Presently, he is active as a founding partner with The Center for Social Leadership and he devotes a majority of his time to writing. Oliver is married to the former Rachel Pinegar. They have eight children.
Fantastic article, Oliver. I was just reading the new Foreign Affairs; the first peer reviewed article is about the future of the global economic system and whether or not it will continue to be a liberal system with the new leadership of China, India and Brazil.
The thing that struck me is how wide-spread the viewpoint of American decline is. It is often no longer about what we can do to stop Western decline but rather what should the West do to help this new leadership continue our own ideals.
Yes we should not be surprised that others built tree houses after we kicked out the ladder. But people like you keep the hope alive and give us the direction to revive our tree and put that latter back up.
That revival is happening. It might not be critical mass yet, but it is happening.

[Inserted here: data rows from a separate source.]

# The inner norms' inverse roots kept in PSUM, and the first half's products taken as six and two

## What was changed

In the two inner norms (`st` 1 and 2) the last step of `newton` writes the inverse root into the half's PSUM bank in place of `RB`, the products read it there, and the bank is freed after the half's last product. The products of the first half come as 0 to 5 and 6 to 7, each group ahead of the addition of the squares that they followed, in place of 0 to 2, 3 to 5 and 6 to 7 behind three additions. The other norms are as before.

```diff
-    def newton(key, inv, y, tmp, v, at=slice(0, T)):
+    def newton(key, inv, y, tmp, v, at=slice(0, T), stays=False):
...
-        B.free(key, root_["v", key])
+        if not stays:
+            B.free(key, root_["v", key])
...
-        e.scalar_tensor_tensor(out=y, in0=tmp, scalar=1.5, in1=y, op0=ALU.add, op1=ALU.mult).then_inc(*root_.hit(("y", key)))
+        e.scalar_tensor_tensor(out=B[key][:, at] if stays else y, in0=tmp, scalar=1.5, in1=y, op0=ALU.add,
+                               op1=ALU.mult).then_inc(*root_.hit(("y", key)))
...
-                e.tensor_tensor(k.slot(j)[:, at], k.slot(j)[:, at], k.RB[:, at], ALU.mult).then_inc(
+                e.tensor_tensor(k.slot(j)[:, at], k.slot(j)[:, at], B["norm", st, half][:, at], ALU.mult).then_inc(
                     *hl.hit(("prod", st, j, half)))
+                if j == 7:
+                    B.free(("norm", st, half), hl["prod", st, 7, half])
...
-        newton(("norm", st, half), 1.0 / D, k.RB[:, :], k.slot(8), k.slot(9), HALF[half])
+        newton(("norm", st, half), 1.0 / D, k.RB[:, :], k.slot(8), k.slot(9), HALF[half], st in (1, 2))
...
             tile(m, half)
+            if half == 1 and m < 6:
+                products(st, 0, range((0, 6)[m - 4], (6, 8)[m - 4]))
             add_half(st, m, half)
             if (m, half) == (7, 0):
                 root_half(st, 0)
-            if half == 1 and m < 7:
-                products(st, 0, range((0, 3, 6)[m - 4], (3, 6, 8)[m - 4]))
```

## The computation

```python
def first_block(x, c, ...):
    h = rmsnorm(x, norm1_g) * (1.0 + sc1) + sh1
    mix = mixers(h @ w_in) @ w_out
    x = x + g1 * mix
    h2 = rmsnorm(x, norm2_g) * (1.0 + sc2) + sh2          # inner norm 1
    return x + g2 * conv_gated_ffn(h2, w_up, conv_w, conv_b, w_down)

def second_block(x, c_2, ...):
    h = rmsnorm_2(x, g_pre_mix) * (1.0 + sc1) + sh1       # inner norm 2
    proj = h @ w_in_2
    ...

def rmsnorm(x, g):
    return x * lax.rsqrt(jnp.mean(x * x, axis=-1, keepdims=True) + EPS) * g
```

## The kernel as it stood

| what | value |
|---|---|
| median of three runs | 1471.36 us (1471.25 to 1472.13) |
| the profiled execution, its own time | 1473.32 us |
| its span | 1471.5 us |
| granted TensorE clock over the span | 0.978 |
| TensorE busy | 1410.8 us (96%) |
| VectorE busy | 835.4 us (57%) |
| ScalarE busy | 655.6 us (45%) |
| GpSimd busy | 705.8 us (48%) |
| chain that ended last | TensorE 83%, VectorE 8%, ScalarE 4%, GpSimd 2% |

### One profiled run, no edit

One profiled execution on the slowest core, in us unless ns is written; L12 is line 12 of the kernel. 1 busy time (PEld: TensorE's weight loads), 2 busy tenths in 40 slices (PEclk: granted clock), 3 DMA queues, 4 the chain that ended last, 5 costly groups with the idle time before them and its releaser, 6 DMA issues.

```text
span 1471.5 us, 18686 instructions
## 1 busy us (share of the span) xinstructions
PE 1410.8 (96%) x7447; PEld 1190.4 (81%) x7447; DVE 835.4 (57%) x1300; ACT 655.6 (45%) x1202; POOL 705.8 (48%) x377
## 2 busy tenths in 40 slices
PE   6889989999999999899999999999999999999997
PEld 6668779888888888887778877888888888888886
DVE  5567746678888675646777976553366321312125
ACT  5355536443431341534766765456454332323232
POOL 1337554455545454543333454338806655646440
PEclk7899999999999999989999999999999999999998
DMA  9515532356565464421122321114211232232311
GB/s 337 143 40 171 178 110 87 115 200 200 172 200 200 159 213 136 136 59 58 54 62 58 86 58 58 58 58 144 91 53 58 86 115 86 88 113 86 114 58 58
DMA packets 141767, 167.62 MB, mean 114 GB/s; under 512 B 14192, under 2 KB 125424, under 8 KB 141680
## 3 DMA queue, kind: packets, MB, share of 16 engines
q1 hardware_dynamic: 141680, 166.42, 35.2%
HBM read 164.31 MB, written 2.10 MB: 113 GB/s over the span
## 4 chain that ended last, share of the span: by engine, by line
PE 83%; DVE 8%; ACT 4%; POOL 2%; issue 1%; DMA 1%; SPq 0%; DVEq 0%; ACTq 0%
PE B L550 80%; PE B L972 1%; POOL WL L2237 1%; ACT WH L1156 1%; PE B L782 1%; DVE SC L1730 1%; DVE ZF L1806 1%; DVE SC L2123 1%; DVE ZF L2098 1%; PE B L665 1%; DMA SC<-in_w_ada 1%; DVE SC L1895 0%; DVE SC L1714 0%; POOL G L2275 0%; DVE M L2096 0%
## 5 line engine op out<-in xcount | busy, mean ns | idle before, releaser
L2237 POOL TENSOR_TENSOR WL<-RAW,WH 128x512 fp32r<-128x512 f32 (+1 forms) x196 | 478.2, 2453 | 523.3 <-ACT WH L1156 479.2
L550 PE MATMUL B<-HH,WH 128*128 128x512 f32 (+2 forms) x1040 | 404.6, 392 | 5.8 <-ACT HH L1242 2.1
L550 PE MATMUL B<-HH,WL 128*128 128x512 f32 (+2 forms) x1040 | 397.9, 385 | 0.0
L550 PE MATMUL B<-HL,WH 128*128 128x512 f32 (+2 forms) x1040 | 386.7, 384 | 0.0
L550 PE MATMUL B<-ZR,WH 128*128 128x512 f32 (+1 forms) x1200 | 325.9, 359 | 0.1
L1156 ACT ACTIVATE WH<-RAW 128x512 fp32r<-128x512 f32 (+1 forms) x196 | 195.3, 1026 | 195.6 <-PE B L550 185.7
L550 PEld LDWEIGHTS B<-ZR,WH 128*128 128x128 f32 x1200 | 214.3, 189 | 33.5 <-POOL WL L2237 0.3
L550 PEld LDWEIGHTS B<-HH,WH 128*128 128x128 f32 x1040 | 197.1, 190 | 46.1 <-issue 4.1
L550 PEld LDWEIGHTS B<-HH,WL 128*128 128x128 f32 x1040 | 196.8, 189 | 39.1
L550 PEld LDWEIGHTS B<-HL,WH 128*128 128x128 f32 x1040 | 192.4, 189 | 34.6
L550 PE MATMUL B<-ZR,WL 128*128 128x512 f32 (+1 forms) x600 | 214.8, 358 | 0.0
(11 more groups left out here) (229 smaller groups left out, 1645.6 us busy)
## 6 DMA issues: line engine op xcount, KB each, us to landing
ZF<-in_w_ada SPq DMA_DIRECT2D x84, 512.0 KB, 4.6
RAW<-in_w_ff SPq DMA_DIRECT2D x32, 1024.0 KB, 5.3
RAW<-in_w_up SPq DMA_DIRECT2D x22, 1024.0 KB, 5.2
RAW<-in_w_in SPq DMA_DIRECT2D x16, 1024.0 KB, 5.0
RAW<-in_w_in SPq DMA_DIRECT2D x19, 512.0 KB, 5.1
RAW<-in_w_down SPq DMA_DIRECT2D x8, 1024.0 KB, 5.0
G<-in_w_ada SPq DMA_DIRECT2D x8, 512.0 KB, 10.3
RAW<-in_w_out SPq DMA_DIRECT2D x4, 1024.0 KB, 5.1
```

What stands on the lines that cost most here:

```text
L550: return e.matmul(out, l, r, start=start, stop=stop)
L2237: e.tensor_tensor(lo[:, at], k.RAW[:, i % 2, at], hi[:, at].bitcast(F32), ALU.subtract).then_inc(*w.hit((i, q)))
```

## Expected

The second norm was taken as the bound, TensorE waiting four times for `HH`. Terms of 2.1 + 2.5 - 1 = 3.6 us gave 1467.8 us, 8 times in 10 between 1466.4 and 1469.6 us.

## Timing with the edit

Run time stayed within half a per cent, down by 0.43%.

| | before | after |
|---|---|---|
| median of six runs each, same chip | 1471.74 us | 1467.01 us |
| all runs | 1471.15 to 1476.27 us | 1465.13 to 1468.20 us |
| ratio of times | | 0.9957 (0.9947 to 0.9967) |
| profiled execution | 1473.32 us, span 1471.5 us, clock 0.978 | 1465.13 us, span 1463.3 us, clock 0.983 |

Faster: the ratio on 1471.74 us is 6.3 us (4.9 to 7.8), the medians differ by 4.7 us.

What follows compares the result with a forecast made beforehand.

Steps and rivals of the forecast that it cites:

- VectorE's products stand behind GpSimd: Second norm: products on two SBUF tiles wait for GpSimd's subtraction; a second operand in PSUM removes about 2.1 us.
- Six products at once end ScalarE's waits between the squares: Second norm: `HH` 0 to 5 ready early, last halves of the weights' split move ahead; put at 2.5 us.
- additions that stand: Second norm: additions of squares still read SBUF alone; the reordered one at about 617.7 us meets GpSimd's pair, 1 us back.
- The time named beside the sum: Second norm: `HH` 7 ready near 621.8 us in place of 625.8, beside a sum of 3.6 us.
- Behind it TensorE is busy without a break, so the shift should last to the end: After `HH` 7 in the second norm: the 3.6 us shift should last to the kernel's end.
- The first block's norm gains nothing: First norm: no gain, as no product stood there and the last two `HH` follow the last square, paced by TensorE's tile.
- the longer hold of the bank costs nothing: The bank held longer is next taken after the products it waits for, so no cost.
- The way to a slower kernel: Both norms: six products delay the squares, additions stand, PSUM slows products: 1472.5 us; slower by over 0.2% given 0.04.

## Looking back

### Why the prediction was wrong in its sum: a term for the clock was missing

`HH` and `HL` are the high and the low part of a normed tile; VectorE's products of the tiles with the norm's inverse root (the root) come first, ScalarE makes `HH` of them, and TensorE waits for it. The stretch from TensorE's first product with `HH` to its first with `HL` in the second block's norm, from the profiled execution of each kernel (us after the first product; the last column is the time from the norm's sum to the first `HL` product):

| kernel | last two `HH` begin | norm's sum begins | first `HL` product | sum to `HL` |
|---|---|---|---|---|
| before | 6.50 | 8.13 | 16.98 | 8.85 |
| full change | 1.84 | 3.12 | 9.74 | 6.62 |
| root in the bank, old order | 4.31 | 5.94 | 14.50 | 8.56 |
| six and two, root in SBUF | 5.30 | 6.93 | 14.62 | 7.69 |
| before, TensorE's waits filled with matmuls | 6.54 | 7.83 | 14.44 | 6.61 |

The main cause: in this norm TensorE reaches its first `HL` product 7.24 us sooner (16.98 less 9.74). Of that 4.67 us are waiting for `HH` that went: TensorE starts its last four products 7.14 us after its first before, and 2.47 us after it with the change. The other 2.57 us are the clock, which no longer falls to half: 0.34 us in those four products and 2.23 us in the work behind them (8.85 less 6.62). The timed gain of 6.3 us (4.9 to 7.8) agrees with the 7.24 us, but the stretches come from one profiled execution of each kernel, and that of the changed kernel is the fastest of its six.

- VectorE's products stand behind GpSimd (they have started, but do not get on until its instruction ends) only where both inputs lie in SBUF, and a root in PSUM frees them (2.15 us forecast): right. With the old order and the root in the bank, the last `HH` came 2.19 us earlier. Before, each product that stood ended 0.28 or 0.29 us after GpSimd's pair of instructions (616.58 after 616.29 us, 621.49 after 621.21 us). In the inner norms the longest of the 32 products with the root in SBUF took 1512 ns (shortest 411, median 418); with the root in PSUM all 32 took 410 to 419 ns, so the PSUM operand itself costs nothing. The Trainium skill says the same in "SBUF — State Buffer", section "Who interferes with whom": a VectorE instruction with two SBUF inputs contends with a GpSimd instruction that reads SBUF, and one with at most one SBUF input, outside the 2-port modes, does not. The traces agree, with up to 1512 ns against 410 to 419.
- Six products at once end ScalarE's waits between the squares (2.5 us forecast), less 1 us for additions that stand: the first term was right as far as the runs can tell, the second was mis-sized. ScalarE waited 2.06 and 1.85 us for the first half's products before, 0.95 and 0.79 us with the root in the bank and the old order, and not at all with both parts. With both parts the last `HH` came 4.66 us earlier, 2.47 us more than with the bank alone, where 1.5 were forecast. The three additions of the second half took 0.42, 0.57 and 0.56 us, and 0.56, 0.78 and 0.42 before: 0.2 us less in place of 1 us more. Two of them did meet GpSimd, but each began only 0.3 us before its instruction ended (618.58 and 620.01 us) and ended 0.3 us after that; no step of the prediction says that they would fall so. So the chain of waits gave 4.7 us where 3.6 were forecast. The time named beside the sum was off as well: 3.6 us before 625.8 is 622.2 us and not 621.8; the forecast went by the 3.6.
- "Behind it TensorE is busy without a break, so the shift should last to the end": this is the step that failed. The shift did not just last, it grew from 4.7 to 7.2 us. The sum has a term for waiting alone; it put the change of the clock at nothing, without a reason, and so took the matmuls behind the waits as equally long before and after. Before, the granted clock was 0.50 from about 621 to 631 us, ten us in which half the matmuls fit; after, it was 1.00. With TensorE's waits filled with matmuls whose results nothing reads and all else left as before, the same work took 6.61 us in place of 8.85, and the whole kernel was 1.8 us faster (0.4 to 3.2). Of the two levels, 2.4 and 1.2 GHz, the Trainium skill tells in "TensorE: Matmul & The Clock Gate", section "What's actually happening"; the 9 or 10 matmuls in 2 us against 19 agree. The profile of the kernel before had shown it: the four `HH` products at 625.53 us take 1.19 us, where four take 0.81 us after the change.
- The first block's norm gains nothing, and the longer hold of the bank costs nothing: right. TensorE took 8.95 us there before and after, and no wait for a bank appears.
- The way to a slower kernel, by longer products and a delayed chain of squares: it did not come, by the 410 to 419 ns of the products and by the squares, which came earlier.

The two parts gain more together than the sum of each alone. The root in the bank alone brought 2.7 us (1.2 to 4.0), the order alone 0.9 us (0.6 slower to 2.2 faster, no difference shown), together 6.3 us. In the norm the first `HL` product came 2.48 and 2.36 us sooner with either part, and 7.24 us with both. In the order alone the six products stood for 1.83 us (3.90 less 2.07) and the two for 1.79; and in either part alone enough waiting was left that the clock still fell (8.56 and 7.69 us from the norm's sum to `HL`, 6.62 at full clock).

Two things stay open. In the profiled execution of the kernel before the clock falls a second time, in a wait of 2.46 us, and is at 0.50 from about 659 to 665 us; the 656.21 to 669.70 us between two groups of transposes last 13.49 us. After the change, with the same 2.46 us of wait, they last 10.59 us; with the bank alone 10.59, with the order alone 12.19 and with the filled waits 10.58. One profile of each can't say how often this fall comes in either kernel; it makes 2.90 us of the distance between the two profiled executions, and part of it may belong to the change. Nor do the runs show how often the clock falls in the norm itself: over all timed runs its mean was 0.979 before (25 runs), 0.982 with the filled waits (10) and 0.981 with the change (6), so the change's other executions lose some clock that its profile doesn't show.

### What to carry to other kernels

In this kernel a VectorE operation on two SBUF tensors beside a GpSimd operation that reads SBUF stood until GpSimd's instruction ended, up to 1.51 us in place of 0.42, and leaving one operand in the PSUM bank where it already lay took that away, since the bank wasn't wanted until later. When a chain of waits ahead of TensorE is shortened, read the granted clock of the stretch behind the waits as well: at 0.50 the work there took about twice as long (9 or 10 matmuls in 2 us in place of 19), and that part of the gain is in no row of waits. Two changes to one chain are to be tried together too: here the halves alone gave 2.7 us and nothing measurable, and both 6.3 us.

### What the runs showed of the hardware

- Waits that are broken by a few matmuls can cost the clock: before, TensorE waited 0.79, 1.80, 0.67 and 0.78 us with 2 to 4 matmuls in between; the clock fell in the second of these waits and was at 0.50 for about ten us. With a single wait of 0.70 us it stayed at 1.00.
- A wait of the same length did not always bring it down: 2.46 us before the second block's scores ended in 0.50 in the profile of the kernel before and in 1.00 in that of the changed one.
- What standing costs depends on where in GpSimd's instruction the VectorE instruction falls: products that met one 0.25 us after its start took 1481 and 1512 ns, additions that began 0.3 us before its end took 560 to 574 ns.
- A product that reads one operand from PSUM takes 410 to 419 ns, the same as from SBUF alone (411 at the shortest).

Thanks, Adam. Great to hear from you! At this point I think the best hope for the world is not for the current American regime/direction to continue its hegemony, but for individuals, communities and nations to truly embrace the principles of freedom and good government. The balance of power and the implementation of good policies will naturally follow.
INCREDIBLE article! Thank you Rachel and Oliver DeMille for all you do setting the example of showing us what we need to make this country the best it can be. “Rascals” you are … Thank you soo much for the blog post and the educational information it has definately made a difference in my life and in return i will lead people to your blog and the TJED. Off the conveyor belt we go! 🙂
It’s such a great idea, but how can we do this when we were raised in conformity? I try so hard not to follow the “path” and to blaze my own way, but I constantly feel that pull to “do it the right way.” This is especially true with my kids. i so want them to have a better education that I did and to be the next Henry Ford or Bill Gates, but I am constantly doubting myself and falling back into the workbook route. I find with handwriting and math it is very hard to get away from the workbooks. Do you have any suggestions or are there just some things that need to be done this way?
Thanks
Kimberly
I hope I will be able to bite my tongue when people want to be innovative.